(Excerpts from a dataset)
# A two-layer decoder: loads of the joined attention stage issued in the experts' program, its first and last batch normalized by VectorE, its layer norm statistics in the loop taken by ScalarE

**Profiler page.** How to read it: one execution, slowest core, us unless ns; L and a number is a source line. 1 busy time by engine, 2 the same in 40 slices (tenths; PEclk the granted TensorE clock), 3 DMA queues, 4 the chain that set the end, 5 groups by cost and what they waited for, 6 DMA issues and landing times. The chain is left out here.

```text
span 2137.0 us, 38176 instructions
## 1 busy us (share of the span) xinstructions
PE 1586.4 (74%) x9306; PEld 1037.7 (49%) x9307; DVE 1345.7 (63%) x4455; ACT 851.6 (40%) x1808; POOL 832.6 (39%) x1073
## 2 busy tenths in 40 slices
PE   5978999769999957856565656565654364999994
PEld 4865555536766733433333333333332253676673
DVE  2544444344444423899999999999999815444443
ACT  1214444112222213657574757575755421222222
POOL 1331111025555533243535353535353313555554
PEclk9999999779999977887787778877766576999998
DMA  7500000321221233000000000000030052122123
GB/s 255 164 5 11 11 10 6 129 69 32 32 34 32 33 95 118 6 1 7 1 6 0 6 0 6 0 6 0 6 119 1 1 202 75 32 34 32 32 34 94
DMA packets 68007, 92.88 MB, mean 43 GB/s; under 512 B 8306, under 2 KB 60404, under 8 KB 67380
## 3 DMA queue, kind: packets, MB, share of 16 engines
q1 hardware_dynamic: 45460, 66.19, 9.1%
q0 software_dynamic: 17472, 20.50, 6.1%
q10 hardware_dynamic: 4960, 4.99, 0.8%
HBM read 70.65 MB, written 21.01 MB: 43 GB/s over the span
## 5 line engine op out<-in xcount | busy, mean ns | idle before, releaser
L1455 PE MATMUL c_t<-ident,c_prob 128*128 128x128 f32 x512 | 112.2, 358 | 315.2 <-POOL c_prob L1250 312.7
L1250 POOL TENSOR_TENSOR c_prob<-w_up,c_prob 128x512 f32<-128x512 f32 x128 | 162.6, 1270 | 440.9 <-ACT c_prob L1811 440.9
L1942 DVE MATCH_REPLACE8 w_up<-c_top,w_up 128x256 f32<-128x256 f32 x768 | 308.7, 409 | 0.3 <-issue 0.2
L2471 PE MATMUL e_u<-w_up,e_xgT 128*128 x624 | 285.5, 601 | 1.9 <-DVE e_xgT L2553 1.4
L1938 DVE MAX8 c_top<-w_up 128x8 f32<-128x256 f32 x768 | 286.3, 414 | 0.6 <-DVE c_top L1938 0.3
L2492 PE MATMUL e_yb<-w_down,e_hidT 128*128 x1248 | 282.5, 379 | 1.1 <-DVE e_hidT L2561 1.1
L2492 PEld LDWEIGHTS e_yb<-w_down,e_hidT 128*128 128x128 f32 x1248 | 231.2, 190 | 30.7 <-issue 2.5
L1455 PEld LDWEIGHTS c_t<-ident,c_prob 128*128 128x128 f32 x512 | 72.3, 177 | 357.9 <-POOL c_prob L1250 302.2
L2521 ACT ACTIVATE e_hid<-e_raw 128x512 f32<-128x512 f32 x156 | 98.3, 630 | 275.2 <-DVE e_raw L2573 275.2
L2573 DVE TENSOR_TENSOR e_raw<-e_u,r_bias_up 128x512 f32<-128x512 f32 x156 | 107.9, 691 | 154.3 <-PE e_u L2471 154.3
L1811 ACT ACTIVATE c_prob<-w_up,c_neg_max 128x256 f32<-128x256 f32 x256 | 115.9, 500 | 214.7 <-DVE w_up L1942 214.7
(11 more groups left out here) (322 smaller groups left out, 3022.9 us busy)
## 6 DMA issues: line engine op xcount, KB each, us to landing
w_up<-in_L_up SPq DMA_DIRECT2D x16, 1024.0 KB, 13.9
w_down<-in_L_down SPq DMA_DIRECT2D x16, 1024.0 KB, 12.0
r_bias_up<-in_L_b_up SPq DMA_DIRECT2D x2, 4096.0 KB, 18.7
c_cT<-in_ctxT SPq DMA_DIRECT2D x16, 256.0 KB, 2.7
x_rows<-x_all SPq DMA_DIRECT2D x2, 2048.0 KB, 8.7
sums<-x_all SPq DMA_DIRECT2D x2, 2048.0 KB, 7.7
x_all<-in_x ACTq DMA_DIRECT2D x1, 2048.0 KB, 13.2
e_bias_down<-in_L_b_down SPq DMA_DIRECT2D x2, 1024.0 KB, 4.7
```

# Exercise directions
Transcribe all records exactly as written.

# Exercise result
# A two-layer decoder: loads of the joined attention stage issued in the experts' program, its first and last batch normalized by VectorE, its layer norm statistics in the loop taken by ScalarE

**Profiler page.** How to read it: one execution, slowest core, us unless ns; L and a number is a source line. 1 busy time by engine, 2 the same in 40 slices (tenths; PEclk the granted TensorE clock), 3 DMA queues, 4 the chain that set the end, 5 groups by cost and what they waited for, 6 DMA issues and landing times. The chain is left out here.

```text
span 2137.0 us, 38176 instructions
## 1 busy us (share of the span) xinstructions
PE 1586.4 (74%) x9306; PEld 1037.7 (49%) x9307; DVE 1345.7 (63%) x4455; ACT 851.6 (40%) x1808; POOL 832.6 (39%) x1073
## 2 busy tenths in 40 slices
PE   5978999769999957856565656565654364999994
PEld 4865555536766733433333333333332253676673
DVE  2544444344444423899999999999999815444443
ACT  1214444112222213657574757575755421222222
POOL 1331111025555533243535353535353313555554
PEclk9999999779999977887787778877766576999998
DMA  7500000321221233000000000000030052122123
GB/s 255 164 5 11 11 10 6 129 69 32 32 34 32 33 95 118 6 1 7 1 6 0 6 0 6 0 6 0 6 119 1 1 202 75 32 34 32 32 34 94
DMA packets 68007, 92.88 MB, mean 43 GB/s; under 512 B 8306, under 2 KB 60404, under 8 KB 67380
## 3 DMA queue, kind: packets, MB, share of 16 engines
q1 hardware_dynamic: 45460, 66.19, 9.1%
q0 software_dynamic: 17472, 20.50, 6.1%
q10 hardware_dynamic: 4960, 4.99, 0.8%
HBM read 70.65 MB, written 21.01 MB: 43 GB/s over the span
## 5 line engine op out<-in xcount | busy, mean ns | idle before, releaser
L1455 PE MATMUL c_t<-ident,c_prob 128*128 128x128 f32 x512 | 112.2, 358 | 315.2 <-POOL c_prob L1250 312.7
L1250 POOL TENSOR_TENSOR c_prob<-w_up,c_prob 128x512 f32<-128x512 f32 x128 | 162.6, 1270 | 440.9 <-ACT c_prob L1811 440.9
L1942 DVE MATCH_REPLACE8 w_up<-c_top,w_up 128x256 f32<-128x256 f32 x768 | 308.7, 409 | 0.3 <-issue 0.2
L2471 PE MATMUL e_u<-w_up,e_xgT 128*128 x624 | 285.5, 601 | 1.9 <-DVE e_xgT L2553 1.4
L1938 DVE MAX8 c_top<-w_up 128x8 f32<-128x256 f32 x768 | 286.3, 414 | 0.6 <-DVE c_top L1938 0.3
L2492 PE MATMUL e_yb<-w_down,e_hidT 128*128 x1248 | 282.5, 379 | 1.1 <-DVE e_hidT L2561 1.1
L2492 PEld LDWEIGHTS e_yb<-w_down,e_hidT 128*128 128x128 f32 x1248 | 231.2, 190 | 30.7 <-issue 2.5
L1455 PEld LDWEIGHTS c_t<-ident,c_prob 128*128 128x128 f32 x512 | 72.3, 177 | 357.9 <-POOL c_prob L1250 302.2
L2521 ACT ACTIVATE e_hid<-e_raw 128x512 f32<-128x512 f32 x156 | 98.3, 630 | 275.2 <-DVE e_raw L2573 275.2
L2573 DVE TENSOR_TENSOR e_raw<-e_u,r_bias_up 128x512 f32<-128x512 f32 x156 | 107.9, 691 | 154.3 <-PE e_u L2471 154.3
L1811 ACT ACTIVATE c_prob<-w_up,c_neg_max 128x256 f32<-128x256 f32 x256 | 115.9, 500 | 214.7 <-DVE w_up L1942 214.7
(11 more groups left out here) (322 smaller groups left out, 3022.9 us busy)
## 6 DMA issues: line engine op xcount, KB each, us to landing
w_up<-in_L_up SPq DMA_DIRECT2D x16, 1024.0 KB, 13.9
w_down<-in_L_down SPq DMA_DIRECT2D x16, 1024.0 KB, 12.0
r_bias_up<-in_L_b_up SPq DMA_DIRECT2D x2, 4096.0 KB, 18.7
c_cT<-in_ctxT SPq DMA_DIRECT2D x16, 256.0 KB, 2.7
x_rows<-x_all SPq DMA_DIRECT2D x2, 2048.0 KB, 8.7
sums<-x_all SPq DMA_DIRECT2D x2, 2048.0 KB, 7.7
x_all<-in_x ACTq DMA_DIRECT2D x1, 2048.0 KB, 13.2
e_bias_down<-in_L_b_down SPq DMA_DIRECT2D x2, 1024.0 KB, 4.7
```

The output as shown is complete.